==== DATA FOR REVIEW ====
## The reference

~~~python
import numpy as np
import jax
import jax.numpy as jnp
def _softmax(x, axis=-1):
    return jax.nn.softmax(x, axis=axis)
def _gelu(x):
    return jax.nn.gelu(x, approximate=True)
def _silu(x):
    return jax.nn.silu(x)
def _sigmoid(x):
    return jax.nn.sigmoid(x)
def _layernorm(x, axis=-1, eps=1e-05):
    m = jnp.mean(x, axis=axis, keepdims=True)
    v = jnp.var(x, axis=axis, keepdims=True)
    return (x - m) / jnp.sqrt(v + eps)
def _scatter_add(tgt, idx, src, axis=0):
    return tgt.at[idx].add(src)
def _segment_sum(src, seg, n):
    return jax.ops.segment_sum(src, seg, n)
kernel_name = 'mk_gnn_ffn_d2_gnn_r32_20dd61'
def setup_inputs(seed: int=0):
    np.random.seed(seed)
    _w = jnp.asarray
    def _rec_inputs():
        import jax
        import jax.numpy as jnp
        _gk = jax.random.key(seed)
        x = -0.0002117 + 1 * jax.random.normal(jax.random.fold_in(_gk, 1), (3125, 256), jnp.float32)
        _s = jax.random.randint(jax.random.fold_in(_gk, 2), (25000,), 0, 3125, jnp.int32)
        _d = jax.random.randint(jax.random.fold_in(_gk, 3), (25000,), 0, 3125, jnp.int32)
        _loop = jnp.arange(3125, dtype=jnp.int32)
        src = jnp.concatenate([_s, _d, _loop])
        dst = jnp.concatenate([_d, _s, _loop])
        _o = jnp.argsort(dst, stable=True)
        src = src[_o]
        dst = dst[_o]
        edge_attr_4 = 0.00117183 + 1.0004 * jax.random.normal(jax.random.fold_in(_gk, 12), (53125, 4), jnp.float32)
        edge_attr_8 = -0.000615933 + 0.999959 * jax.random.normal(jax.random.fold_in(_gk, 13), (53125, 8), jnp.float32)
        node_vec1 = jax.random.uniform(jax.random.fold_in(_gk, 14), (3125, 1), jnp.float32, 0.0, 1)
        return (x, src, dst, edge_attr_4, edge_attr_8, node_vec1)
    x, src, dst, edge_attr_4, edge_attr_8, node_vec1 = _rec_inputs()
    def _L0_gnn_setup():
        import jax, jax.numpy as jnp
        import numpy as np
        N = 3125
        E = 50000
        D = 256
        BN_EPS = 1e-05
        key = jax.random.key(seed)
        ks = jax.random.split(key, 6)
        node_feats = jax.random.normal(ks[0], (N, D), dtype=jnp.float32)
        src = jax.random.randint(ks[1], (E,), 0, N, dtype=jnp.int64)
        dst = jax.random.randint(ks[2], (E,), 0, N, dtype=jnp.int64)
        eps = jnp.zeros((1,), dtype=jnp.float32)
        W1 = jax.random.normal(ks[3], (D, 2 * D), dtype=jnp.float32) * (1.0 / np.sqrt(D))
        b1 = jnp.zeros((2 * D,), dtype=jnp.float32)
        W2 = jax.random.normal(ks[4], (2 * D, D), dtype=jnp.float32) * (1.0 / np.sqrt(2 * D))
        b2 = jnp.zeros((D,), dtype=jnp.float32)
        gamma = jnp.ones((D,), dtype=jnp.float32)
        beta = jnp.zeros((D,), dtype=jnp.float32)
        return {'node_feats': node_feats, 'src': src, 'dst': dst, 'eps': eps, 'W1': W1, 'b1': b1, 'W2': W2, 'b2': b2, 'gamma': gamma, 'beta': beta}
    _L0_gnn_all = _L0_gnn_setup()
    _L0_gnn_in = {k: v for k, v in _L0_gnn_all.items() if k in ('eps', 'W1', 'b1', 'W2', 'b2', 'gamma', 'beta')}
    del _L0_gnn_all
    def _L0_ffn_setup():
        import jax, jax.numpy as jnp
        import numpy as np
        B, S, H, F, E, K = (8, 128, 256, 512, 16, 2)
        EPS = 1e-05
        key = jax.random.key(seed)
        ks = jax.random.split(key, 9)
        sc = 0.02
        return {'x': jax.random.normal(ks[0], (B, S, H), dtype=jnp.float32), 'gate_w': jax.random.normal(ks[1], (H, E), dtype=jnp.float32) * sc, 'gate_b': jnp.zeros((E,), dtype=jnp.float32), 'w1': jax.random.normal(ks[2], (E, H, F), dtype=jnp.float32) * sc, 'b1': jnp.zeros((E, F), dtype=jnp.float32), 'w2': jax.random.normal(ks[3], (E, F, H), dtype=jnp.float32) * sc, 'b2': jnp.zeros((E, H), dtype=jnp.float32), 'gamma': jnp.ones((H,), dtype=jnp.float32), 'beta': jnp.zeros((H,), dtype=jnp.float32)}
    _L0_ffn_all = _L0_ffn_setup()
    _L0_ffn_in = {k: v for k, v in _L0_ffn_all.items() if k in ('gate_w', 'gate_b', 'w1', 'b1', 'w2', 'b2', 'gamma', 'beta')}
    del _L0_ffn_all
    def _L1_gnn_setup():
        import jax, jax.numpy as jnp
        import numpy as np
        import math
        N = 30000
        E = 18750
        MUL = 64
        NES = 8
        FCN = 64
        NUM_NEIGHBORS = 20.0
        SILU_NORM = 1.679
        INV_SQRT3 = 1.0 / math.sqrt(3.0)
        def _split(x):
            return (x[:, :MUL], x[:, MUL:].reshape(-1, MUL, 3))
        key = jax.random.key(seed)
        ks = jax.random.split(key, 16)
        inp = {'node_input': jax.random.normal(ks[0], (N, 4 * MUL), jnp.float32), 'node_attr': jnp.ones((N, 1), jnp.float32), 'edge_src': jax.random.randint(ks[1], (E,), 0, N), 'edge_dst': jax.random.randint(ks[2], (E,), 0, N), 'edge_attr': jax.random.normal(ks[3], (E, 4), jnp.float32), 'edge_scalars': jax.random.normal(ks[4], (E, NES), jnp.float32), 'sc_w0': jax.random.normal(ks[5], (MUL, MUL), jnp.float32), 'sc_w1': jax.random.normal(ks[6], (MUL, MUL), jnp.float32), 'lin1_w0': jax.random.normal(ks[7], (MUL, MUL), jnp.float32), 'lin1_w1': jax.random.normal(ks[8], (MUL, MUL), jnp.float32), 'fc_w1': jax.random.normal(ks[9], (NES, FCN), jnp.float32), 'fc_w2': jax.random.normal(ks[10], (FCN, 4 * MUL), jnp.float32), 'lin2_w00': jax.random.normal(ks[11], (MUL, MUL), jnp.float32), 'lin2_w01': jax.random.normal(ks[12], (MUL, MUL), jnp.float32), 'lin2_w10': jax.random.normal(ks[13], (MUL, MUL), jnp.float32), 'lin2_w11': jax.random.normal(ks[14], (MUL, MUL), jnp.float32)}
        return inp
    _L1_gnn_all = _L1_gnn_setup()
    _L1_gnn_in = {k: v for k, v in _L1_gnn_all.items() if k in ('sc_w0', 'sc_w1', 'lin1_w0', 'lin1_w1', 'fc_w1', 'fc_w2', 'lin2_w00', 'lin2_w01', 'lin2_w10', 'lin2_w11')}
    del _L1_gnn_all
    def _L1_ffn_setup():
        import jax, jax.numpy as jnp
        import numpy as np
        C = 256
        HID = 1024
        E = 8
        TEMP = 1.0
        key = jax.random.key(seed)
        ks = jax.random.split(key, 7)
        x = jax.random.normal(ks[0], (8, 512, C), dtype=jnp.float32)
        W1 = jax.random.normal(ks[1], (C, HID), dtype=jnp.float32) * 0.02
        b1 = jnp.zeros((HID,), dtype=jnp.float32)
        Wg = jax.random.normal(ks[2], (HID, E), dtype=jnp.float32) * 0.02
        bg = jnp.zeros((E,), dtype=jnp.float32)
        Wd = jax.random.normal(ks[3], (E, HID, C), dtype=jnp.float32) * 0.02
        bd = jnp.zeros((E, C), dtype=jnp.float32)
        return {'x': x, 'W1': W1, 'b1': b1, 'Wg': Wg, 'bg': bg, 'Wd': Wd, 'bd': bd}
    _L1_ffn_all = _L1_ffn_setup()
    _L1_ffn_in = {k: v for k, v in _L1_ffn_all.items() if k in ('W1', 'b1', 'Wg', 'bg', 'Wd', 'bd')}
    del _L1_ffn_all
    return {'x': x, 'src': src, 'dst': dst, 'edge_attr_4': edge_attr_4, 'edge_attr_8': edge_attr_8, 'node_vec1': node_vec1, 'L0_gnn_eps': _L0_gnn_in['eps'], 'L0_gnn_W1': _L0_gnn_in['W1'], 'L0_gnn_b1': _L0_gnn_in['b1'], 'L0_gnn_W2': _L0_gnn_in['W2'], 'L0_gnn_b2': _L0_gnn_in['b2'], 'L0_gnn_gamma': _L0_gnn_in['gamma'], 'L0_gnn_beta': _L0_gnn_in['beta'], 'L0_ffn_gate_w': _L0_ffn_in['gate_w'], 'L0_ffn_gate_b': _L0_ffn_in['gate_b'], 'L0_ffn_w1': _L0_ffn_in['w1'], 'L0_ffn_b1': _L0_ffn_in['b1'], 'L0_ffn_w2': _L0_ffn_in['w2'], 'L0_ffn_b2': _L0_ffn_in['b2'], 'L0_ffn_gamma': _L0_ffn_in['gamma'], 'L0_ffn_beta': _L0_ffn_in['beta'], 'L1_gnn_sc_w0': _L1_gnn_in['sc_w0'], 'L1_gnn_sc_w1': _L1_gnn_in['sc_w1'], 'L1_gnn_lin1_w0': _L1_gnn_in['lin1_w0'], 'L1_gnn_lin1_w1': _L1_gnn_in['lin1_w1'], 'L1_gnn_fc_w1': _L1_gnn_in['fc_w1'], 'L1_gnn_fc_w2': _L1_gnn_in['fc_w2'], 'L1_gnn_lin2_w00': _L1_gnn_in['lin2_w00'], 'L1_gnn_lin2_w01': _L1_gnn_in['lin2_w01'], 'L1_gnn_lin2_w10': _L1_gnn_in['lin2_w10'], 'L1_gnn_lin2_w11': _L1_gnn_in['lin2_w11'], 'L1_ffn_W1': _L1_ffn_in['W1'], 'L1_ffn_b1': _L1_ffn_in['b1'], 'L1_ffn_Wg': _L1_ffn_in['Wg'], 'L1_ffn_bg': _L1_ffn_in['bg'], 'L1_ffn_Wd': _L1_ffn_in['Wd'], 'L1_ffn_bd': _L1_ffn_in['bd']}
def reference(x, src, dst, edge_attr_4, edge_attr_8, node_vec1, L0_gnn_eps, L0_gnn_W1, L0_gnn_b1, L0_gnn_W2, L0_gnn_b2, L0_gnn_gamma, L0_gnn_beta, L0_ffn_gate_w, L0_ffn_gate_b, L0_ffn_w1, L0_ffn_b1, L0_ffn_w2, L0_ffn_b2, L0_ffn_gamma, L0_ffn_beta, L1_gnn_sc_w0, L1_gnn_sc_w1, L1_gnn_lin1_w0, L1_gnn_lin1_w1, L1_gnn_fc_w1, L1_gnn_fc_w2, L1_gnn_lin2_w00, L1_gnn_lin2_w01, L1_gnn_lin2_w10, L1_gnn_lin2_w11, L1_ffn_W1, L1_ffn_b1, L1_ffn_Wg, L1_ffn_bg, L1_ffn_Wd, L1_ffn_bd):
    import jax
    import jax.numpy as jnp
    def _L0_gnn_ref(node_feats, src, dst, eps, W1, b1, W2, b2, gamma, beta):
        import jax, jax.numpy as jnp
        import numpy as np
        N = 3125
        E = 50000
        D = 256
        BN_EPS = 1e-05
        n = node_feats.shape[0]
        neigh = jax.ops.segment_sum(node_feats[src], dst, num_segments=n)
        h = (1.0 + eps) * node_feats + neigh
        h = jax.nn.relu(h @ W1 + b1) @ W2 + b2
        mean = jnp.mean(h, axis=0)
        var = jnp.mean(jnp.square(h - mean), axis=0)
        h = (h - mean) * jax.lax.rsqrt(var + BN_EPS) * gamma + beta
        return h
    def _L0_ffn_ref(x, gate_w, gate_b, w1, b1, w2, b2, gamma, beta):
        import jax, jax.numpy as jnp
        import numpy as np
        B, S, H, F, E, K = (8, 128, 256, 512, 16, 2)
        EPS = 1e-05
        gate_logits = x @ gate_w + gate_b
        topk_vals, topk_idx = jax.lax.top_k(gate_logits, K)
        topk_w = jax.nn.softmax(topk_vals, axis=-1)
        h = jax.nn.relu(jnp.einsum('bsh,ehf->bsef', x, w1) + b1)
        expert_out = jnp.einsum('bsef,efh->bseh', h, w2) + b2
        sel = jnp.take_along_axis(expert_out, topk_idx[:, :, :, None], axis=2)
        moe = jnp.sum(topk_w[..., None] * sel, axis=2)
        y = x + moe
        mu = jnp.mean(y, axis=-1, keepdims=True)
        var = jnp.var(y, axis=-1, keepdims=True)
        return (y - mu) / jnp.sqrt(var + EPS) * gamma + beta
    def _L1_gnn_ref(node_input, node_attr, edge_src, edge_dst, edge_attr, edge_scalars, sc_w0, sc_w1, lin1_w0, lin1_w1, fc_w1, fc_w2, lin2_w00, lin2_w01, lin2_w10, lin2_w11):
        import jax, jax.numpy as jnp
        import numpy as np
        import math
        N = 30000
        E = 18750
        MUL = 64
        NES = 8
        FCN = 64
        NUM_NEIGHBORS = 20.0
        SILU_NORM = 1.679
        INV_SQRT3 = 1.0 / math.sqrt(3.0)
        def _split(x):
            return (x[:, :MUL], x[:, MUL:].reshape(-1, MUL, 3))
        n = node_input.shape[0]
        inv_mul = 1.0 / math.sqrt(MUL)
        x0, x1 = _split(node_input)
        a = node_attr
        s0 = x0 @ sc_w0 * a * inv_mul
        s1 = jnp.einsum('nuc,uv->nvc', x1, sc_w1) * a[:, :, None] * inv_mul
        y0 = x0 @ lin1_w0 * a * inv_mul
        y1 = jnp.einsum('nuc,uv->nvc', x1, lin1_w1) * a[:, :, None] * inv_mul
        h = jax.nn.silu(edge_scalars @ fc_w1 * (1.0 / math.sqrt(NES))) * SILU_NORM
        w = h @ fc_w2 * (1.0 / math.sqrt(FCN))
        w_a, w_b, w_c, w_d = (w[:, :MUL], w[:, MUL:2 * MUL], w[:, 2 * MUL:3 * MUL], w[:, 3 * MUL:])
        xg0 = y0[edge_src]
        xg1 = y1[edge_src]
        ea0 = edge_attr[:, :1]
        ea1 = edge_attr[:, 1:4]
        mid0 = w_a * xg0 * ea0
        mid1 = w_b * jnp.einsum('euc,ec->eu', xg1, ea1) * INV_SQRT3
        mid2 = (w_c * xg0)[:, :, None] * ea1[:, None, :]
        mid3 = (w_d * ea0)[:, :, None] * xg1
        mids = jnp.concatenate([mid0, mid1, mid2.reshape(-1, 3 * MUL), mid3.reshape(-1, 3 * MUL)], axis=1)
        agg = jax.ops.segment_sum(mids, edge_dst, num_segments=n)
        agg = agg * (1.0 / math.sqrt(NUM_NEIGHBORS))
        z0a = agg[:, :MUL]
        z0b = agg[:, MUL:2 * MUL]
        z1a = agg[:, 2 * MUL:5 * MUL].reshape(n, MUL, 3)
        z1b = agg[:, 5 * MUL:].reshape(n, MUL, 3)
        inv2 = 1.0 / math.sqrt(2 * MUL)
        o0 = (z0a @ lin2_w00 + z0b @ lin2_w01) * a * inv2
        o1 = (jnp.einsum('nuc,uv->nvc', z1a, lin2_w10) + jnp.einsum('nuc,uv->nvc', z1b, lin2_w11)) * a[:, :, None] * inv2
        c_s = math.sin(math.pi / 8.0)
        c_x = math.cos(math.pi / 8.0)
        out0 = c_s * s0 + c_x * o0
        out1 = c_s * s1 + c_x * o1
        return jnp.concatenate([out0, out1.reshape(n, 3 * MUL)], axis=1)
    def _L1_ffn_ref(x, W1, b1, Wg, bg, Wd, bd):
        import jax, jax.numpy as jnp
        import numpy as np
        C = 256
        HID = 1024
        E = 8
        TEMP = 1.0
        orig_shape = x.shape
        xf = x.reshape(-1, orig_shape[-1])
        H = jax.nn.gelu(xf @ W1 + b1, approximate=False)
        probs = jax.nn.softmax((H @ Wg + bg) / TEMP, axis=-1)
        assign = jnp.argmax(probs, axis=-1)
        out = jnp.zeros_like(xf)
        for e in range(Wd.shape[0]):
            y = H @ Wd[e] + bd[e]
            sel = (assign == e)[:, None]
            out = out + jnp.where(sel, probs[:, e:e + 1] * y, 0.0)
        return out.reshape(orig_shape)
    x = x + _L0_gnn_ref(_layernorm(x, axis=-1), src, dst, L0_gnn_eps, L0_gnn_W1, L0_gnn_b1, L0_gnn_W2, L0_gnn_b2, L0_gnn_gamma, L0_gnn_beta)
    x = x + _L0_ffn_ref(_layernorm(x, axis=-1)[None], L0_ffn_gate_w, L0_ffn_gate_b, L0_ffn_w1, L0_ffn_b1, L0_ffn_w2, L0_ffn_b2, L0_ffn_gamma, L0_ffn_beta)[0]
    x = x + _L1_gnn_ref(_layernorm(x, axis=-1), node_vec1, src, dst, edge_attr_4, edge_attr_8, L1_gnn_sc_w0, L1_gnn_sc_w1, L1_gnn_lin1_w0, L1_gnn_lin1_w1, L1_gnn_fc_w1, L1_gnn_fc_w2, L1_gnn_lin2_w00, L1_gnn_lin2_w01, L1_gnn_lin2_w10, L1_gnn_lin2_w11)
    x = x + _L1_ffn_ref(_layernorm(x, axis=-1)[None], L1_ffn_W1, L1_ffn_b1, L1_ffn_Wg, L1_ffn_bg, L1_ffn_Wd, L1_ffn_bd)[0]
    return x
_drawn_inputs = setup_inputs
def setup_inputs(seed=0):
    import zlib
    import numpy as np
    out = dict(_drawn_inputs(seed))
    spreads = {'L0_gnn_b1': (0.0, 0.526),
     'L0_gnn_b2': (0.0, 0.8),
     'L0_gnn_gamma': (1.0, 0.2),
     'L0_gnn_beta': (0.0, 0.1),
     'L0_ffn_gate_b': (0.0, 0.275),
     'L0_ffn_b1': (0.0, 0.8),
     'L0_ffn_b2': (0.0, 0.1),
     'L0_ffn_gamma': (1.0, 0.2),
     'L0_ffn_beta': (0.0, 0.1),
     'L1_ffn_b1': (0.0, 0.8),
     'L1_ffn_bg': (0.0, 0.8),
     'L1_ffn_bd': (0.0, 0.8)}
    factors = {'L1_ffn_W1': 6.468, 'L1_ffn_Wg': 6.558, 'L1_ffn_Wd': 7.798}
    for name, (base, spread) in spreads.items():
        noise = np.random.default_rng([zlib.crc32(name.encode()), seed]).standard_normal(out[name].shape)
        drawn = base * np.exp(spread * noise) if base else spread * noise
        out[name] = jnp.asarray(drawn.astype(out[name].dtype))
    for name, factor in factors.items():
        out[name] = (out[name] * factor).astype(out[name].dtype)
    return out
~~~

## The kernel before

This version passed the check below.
====
▶ PROBLEM REQUIREMENTS: In the material above, which lines contain "assign"? Copy each of them.

▶ SOLUTION TO THIS EXERCISE:
        assign = jnp.argmax(probs, axis=-1)
            sel = (assign == e)[:, None]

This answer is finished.